◆ **ASSIGNED TASK**: Find the lines in the records that carry the word "arrays". Copy each one.

◆ **INFORMATION SUPPLIED**:
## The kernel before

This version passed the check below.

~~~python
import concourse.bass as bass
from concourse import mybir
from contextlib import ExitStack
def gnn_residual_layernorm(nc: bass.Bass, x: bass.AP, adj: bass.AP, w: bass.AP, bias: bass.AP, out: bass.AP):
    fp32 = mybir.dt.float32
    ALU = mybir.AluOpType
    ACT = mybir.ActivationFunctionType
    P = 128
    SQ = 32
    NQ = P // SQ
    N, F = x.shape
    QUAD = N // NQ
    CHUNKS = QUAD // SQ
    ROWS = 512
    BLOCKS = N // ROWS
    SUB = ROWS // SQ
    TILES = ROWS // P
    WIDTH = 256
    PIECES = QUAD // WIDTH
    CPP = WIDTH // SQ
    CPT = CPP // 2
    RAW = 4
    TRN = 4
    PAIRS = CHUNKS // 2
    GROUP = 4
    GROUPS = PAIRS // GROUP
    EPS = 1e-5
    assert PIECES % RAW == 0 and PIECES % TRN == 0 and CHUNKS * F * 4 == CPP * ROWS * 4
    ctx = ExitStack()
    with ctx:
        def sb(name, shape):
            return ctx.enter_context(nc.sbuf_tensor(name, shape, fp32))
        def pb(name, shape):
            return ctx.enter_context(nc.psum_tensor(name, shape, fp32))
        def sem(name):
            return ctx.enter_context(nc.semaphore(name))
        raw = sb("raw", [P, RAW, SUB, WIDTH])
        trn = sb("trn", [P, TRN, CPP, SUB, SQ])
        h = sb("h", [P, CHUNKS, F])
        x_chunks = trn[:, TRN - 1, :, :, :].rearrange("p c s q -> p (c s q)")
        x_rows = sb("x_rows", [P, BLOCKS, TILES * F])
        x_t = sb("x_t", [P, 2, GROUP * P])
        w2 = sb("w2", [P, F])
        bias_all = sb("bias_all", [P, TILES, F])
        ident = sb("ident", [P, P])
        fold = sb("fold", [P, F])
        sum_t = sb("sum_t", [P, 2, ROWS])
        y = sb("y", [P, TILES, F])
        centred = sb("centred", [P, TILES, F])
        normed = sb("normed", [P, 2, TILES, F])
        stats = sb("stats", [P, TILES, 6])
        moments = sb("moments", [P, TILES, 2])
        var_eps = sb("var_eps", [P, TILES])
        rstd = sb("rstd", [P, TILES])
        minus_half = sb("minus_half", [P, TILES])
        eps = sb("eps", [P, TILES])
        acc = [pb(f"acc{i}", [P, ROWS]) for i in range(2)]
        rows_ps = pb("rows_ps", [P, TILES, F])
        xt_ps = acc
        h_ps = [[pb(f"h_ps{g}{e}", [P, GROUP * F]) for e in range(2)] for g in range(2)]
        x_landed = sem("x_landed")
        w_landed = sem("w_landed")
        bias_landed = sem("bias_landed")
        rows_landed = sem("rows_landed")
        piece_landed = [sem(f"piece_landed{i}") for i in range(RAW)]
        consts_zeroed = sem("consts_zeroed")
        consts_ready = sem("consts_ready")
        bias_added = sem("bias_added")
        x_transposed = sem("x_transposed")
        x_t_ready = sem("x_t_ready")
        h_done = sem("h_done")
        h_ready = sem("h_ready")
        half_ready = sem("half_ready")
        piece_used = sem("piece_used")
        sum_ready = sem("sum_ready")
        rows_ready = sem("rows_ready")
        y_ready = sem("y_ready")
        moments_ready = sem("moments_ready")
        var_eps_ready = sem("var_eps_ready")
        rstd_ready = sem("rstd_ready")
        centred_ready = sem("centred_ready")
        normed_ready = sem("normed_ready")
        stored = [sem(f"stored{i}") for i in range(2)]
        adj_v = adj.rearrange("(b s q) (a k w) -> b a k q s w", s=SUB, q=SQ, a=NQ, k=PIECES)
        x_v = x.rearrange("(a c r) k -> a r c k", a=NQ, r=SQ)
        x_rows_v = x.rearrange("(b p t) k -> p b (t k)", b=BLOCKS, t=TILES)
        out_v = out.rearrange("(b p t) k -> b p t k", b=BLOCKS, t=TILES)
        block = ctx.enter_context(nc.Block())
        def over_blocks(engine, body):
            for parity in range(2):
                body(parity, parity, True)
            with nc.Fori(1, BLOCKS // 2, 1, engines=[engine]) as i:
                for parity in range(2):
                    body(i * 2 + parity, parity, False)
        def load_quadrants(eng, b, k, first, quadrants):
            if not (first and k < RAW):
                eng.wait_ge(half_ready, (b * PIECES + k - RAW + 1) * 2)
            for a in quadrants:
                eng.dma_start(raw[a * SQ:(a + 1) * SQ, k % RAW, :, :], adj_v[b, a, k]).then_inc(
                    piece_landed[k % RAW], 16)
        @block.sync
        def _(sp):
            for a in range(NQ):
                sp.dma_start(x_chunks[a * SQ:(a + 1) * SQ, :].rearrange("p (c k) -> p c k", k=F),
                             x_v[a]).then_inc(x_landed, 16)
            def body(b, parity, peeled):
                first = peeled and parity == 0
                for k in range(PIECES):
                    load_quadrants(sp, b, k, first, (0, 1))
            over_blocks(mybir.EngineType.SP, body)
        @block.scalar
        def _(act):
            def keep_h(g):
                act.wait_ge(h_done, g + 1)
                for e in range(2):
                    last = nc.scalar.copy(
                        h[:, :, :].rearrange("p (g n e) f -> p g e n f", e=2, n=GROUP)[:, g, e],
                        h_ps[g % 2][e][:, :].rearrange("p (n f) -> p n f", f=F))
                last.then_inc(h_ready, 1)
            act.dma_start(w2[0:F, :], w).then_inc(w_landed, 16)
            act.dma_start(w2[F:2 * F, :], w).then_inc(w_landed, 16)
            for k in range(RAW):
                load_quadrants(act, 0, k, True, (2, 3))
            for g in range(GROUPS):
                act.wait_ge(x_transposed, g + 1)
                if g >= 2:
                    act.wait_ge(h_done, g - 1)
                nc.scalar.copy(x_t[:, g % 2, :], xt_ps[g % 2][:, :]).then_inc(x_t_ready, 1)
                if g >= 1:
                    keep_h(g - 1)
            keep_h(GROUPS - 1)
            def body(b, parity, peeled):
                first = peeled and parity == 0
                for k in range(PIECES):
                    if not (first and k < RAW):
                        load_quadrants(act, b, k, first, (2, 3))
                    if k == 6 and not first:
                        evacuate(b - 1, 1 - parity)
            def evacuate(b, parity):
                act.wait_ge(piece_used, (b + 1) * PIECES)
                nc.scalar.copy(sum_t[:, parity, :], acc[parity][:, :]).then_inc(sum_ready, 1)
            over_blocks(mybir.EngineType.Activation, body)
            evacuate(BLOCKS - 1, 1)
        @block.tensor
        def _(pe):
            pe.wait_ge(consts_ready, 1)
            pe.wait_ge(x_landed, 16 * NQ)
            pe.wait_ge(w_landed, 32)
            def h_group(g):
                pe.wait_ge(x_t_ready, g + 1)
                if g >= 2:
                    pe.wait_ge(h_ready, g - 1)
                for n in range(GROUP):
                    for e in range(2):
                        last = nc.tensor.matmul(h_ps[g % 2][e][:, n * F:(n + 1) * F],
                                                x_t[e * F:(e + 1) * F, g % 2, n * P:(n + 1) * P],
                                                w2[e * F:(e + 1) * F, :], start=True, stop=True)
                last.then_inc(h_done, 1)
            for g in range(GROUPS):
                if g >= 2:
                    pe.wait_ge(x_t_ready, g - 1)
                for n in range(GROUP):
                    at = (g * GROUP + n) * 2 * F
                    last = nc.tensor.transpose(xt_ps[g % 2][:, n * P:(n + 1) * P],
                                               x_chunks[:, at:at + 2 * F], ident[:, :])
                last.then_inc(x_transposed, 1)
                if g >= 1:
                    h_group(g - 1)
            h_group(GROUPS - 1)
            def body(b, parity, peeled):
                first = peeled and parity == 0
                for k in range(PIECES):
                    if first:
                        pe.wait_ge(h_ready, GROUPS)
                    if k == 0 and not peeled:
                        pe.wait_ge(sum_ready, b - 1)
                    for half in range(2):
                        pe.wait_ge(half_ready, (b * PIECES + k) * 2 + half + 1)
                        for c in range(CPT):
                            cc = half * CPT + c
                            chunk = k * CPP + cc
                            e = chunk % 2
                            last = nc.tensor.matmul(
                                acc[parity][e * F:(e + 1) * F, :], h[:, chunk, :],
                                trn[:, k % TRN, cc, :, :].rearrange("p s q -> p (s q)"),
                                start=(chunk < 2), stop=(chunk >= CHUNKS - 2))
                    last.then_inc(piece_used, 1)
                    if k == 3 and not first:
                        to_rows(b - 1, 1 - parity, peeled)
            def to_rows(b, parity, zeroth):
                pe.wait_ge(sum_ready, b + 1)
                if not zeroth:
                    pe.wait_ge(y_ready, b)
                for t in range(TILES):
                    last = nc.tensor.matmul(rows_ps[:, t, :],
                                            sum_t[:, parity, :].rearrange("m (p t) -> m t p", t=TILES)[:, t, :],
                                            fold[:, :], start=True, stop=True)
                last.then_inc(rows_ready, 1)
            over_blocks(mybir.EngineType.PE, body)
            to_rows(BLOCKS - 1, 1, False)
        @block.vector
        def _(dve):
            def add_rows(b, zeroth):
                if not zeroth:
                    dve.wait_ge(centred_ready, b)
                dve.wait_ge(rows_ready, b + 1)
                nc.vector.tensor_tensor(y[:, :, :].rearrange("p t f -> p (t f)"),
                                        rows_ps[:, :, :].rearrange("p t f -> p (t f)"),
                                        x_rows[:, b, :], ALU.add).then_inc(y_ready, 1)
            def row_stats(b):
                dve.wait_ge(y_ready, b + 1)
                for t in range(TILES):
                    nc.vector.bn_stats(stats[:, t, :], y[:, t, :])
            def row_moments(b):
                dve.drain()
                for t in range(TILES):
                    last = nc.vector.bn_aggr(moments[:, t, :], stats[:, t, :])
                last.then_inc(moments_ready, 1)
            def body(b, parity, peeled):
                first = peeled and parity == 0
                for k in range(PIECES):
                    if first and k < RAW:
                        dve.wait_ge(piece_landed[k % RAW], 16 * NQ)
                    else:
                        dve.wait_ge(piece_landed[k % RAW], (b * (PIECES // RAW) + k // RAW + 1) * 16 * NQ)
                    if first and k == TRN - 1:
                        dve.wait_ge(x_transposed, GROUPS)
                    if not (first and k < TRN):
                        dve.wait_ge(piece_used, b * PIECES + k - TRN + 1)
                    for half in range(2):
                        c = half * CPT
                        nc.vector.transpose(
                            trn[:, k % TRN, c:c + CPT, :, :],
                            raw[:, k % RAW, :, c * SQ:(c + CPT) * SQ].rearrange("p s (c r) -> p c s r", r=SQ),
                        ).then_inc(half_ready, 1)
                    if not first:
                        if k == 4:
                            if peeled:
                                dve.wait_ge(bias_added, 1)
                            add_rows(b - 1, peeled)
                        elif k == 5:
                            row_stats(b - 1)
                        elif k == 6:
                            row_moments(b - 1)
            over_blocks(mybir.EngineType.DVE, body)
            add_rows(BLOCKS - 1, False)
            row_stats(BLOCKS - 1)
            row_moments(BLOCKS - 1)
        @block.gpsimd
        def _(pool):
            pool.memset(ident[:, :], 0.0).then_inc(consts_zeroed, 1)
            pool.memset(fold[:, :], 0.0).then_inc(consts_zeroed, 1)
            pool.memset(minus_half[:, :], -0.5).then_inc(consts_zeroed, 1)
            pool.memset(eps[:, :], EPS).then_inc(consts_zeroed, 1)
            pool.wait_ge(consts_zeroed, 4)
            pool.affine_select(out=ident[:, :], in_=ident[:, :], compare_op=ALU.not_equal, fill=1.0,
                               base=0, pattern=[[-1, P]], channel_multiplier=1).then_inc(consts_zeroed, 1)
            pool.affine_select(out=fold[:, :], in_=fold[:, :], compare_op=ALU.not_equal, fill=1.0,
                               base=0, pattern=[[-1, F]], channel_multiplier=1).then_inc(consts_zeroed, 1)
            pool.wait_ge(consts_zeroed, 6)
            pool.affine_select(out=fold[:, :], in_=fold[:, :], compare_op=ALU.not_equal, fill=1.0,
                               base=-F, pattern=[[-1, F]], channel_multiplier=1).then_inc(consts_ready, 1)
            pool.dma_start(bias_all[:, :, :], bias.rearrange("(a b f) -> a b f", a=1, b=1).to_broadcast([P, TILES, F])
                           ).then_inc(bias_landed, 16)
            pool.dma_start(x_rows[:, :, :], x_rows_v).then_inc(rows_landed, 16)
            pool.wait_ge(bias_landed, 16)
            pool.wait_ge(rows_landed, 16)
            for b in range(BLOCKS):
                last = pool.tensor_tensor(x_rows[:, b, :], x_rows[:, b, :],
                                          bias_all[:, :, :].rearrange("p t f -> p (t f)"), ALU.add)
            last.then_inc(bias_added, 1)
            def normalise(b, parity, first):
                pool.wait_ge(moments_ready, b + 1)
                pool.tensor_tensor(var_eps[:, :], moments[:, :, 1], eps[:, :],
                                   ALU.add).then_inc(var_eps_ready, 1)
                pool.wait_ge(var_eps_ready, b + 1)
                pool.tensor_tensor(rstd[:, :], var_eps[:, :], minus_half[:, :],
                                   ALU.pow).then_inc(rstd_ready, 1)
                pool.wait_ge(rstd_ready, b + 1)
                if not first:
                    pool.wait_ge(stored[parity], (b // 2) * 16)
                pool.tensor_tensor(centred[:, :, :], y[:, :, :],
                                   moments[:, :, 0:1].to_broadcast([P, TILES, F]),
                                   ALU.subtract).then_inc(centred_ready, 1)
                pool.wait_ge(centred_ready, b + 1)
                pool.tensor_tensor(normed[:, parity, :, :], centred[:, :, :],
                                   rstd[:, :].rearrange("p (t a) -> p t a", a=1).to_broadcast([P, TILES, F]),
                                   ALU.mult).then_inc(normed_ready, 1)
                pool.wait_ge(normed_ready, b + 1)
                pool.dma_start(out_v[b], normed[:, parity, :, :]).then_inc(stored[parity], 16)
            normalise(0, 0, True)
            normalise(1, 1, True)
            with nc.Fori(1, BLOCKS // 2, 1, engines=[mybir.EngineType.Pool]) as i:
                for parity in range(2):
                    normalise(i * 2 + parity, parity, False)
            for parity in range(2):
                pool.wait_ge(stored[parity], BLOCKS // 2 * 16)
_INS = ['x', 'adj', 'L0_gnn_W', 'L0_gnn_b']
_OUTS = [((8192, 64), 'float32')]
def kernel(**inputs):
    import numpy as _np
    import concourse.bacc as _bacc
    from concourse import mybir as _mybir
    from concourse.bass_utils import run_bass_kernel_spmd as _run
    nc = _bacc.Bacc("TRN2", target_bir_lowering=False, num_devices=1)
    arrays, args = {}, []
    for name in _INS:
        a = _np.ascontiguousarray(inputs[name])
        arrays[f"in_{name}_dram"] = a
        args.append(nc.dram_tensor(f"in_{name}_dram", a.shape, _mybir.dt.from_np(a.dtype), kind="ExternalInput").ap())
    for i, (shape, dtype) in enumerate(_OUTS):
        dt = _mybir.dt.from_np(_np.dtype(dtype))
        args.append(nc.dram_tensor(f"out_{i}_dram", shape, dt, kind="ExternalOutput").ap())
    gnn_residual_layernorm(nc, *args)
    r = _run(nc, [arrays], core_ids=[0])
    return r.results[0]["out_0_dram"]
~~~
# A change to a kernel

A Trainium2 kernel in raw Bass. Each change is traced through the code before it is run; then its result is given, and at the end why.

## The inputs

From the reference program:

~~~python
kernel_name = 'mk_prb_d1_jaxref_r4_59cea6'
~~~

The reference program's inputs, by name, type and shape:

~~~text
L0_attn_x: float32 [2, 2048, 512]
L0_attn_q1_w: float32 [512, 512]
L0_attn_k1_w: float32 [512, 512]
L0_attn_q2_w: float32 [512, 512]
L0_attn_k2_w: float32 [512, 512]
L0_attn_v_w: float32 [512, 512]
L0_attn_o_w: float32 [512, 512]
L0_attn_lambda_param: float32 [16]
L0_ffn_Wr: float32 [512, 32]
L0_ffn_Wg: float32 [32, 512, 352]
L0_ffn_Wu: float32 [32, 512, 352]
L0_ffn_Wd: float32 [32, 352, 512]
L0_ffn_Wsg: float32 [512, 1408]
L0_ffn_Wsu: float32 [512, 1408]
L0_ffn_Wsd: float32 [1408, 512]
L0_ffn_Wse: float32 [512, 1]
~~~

◆ **WRITTEN ANSWER**:
    arrays, args = {}, []
        arrays[f"in_{name}_dram"] = a
    r = _run(nc, [arrays], core_ids=[0])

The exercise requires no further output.